De plus, même si un petit pourcentage des prises industrielles est débarqué aux ports africains, cela pourrait risquer de mettre les pêcheurs locaux en difficulté par la concurrence avec leurs prix, si le secteur n’est pas suffisamment soutenu. Par exemple, les accords avec la Maurétanie prévoient que seulement 10% des prises sont déchargées au niveau local et un pourcentage encore moindre devrait être localement.[13] Tout cela entrave le développement d’une industrie de pêche locale performante.

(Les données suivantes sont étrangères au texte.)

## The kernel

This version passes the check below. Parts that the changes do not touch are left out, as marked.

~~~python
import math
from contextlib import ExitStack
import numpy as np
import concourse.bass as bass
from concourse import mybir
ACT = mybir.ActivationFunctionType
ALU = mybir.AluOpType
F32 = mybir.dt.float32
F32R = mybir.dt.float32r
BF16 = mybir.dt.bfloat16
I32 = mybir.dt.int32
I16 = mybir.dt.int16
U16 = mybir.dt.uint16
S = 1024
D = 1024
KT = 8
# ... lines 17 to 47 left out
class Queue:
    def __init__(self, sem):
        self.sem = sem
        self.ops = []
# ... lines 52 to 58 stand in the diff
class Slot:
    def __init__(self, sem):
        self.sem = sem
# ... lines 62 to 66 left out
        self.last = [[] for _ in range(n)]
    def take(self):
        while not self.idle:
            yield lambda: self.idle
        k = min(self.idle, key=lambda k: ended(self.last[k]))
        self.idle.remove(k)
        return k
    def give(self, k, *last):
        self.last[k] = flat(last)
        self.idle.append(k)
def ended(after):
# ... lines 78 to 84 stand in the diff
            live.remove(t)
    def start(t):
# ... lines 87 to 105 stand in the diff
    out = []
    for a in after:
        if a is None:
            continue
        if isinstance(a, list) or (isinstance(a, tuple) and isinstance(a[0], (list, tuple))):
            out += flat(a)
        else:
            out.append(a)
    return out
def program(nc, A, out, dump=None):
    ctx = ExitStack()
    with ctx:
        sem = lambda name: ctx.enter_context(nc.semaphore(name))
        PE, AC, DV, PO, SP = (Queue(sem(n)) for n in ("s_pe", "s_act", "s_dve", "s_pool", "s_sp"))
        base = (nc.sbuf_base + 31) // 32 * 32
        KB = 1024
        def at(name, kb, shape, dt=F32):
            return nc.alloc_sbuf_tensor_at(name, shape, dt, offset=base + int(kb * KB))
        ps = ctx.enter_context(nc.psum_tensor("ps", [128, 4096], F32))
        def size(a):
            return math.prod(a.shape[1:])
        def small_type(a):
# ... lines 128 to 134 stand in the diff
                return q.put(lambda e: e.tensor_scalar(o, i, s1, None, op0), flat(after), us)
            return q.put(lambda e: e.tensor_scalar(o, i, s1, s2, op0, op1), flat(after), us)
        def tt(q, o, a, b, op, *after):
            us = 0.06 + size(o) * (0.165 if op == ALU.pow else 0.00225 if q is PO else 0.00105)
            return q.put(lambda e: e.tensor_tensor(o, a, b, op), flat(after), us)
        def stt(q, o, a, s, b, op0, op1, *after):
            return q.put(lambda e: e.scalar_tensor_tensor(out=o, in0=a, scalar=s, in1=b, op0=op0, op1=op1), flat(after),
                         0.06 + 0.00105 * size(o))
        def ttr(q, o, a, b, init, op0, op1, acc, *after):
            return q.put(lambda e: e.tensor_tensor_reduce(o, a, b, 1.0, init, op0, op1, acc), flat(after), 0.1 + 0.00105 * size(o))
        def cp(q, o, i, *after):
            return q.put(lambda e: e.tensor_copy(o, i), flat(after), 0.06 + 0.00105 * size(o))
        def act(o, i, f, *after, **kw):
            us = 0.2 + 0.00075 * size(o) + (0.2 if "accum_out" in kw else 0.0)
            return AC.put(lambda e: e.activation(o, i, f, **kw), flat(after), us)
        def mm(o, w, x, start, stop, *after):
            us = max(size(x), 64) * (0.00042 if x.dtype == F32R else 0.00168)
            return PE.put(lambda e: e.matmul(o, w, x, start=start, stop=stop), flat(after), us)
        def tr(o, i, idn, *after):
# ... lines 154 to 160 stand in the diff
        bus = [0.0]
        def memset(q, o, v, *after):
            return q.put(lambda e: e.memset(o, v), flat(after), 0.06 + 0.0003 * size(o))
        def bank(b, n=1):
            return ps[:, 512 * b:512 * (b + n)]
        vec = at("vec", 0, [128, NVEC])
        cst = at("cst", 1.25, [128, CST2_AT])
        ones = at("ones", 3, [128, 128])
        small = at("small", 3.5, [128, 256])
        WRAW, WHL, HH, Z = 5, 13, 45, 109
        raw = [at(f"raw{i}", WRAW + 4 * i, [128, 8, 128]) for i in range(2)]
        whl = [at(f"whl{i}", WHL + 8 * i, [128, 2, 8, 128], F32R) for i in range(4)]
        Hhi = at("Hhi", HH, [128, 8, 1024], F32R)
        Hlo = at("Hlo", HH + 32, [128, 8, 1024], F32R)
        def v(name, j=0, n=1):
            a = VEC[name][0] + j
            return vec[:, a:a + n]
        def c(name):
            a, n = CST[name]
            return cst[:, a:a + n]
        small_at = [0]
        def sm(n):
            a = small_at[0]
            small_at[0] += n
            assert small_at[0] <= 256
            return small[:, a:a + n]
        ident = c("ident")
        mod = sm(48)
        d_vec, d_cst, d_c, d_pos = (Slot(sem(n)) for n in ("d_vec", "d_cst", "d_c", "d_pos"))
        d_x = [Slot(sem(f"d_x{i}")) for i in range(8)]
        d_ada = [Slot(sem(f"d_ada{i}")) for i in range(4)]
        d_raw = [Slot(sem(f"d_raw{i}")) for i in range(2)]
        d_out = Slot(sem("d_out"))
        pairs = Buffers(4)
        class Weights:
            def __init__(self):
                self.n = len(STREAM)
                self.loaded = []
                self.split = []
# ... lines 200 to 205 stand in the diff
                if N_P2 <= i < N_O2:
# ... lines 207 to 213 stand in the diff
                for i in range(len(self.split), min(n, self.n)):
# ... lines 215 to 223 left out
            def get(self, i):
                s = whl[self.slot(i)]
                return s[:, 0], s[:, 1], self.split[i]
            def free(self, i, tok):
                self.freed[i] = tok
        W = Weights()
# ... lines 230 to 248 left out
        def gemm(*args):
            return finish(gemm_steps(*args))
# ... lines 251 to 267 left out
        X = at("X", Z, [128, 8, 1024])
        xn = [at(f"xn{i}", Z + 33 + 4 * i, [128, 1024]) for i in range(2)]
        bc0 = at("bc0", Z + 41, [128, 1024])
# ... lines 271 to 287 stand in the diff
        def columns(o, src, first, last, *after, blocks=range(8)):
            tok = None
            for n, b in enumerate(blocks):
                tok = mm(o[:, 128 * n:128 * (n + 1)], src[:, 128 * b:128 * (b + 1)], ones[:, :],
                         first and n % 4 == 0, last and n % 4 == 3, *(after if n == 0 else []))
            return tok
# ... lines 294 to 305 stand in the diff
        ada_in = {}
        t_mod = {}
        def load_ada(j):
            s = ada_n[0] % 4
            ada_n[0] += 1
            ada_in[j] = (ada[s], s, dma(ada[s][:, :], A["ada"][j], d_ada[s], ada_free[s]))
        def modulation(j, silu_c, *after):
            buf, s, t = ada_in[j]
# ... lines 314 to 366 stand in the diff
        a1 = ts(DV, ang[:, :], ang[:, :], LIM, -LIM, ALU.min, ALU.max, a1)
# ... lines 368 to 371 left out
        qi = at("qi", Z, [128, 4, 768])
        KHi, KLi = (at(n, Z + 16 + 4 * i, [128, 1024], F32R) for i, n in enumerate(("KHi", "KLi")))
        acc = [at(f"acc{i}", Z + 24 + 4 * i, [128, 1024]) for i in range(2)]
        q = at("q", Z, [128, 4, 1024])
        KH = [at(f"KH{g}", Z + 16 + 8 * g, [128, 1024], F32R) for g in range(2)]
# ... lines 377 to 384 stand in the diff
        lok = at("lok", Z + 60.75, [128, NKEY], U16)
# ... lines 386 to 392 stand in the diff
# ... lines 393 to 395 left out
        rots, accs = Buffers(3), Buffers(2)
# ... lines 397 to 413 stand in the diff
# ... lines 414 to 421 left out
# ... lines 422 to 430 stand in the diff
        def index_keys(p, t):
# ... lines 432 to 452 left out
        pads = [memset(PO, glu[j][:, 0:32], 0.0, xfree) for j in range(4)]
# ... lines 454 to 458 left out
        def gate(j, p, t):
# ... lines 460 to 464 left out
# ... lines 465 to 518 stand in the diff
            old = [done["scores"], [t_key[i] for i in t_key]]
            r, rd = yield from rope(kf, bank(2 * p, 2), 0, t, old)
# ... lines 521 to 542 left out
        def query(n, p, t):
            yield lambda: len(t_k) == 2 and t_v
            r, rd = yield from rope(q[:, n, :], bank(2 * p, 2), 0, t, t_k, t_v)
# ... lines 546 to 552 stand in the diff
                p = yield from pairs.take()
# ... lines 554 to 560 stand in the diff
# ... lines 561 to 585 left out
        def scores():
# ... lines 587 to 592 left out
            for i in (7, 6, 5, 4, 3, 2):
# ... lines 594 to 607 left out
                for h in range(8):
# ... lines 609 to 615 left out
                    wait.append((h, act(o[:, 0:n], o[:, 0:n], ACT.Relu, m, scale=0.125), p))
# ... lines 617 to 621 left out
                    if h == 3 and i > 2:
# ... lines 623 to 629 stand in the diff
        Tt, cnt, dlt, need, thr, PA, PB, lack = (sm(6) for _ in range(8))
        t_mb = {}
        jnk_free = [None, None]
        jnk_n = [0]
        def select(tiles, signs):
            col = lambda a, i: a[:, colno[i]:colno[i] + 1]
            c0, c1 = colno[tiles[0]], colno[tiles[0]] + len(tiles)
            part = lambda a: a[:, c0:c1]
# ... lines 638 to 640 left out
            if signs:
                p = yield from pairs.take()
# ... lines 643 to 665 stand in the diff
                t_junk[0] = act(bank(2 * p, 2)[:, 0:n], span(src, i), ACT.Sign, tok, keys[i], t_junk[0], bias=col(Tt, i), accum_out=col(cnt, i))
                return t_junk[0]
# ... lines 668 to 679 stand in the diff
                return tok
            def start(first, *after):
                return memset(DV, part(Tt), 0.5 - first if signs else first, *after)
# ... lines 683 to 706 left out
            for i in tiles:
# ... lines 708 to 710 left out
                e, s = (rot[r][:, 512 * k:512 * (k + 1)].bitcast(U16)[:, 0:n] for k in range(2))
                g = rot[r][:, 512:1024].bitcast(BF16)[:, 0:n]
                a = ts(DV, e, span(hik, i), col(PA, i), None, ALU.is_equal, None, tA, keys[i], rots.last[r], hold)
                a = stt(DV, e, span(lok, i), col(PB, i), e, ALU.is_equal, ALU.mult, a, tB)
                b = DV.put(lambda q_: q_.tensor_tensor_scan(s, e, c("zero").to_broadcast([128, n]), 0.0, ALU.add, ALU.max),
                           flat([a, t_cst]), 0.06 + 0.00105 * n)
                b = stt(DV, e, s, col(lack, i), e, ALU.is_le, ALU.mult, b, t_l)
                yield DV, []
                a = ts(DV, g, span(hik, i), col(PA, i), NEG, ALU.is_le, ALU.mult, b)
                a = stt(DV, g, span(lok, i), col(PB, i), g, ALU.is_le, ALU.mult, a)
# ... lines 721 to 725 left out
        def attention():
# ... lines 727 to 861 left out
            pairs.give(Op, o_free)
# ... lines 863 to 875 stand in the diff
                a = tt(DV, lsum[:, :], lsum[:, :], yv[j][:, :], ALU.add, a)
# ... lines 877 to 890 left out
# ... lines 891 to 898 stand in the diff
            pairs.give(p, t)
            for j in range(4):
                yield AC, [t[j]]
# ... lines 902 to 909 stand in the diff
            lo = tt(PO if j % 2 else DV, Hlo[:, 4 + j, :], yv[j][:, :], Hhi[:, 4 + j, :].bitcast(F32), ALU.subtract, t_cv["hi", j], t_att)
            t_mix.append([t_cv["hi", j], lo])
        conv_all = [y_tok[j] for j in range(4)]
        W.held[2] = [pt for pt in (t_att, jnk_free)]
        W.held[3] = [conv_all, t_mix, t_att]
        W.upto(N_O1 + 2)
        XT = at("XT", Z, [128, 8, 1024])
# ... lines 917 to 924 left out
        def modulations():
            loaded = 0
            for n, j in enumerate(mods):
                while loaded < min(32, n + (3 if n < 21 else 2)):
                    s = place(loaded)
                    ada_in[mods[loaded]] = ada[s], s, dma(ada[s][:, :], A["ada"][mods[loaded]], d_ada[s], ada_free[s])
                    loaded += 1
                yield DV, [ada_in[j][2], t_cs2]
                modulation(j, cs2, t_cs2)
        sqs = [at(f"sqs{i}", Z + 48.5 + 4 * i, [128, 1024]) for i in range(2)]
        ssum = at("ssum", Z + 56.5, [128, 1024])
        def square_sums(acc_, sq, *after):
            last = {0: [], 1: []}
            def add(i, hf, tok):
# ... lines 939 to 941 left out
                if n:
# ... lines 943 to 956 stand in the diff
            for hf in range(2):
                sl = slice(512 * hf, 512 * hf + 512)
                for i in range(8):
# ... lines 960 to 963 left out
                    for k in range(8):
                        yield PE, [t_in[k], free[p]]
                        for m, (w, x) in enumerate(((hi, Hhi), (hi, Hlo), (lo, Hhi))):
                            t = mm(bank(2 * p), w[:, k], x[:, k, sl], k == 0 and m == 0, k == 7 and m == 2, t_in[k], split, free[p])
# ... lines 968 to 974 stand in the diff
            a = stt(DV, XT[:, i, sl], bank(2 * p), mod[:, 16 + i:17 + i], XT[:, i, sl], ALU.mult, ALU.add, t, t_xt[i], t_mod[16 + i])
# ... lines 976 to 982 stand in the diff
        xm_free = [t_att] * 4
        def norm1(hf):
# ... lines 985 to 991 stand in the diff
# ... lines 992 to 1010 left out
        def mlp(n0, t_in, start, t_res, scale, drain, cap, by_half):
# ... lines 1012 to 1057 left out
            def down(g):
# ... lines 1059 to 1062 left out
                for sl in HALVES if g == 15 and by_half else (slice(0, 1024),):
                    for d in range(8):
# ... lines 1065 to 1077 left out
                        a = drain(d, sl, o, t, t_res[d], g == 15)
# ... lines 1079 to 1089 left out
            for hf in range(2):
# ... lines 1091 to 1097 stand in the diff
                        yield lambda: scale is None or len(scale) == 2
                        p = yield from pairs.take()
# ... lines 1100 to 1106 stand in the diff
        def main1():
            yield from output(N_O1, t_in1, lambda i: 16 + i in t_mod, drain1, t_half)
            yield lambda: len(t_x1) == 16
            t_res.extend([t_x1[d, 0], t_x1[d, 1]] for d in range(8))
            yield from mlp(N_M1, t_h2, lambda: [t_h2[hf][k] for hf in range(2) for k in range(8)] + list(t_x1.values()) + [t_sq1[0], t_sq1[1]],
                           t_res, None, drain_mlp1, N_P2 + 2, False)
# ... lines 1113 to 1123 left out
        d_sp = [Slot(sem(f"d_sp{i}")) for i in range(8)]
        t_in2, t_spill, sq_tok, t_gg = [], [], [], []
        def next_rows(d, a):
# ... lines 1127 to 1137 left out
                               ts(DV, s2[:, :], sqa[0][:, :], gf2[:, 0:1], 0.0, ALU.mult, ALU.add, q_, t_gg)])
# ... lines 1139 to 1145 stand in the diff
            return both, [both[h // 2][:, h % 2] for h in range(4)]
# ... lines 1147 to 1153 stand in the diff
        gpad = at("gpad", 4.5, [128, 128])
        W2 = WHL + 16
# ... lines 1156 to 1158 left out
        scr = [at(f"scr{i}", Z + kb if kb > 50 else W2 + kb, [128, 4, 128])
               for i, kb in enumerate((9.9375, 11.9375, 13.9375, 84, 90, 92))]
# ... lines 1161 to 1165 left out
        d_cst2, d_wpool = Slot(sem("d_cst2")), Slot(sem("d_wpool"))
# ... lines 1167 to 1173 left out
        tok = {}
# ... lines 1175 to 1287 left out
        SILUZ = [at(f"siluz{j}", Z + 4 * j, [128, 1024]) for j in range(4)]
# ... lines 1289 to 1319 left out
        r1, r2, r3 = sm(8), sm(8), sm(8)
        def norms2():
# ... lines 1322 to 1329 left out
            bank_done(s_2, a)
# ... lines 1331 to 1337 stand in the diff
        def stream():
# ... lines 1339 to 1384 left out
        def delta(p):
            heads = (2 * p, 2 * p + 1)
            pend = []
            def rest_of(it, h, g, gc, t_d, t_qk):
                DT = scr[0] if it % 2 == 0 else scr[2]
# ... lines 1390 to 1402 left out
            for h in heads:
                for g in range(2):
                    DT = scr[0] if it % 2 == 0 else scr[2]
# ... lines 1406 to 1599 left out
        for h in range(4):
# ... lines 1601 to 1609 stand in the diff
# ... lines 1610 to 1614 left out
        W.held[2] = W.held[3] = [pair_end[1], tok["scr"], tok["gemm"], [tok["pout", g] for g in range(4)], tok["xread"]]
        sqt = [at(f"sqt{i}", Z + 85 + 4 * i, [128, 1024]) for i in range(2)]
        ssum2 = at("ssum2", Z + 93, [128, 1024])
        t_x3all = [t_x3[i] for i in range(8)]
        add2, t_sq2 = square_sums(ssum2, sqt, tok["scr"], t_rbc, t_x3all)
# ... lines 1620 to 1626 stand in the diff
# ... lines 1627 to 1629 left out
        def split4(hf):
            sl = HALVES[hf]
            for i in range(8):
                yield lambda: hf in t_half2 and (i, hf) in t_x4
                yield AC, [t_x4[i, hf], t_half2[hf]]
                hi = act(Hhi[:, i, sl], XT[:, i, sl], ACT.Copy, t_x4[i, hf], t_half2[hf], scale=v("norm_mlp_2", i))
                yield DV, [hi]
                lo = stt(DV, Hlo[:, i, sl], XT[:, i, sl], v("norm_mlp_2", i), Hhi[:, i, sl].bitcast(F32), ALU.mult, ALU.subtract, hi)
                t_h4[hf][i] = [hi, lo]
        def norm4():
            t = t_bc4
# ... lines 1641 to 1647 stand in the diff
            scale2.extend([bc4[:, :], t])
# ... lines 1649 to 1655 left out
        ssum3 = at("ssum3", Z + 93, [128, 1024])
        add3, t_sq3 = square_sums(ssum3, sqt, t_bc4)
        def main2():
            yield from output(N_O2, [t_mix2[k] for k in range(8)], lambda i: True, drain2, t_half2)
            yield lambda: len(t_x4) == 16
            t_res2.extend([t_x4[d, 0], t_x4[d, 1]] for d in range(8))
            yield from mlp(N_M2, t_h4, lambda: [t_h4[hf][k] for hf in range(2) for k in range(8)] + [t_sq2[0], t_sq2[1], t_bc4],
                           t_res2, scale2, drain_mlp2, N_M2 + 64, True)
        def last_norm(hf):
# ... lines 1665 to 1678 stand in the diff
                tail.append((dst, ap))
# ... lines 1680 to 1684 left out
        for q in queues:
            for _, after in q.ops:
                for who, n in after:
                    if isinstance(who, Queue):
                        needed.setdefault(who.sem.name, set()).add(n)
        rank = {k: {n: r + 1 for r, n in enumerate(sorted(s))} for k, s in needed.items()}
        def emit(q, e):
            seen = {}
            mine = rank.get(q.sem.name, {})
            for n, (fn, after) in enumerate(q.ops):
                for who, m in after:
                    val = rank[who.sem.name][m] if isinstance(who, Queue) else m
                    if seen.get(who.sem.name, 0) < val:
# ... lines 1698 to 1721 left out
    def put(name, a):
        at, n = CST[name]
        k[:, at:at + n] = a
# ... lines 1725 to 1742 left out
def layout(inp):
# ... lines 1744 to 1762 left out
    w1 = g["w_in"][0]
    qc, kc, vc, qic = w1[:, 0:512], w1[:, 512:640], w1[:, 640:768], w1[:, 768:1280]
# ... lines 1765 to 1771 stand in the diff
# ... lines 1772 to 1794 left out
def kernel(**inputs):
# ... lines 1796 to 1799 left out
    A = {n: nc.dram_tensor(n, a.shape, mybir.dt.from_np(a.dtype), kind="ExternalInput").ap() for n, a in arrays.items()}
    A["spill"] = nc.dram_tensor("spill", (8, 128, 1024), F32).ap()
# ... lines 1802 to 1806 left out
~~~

Exportation de la surpêche

À première vue, les quotas de pêche sont basés sur une logique purement extractive. Voilà pourquoi de nombreux critiques soutiennent que l’UE exporte simplement son problème de surpêche à l’étranger[14]. Greenpeace Afrique résume la situation au Sénégal:

«En effet, il ne fait que maintenir la situation actuelle des huit conserveries européennes qui approvisionnent le marché local en thon et ajoute l’autorisation pour 28 senneurs (propriétaires de filets) d’exploiter le thon sans obligation de débarquement local. Le plus inquiétant, c’est l’inclusion de deux chalutiers de fond pour le merlu alors même qu’un gel de l’effort sur ce stock avait été recommandé lors du dernier conseil interministériel sur la pêche tenu à Dakar en juin 2013».[15]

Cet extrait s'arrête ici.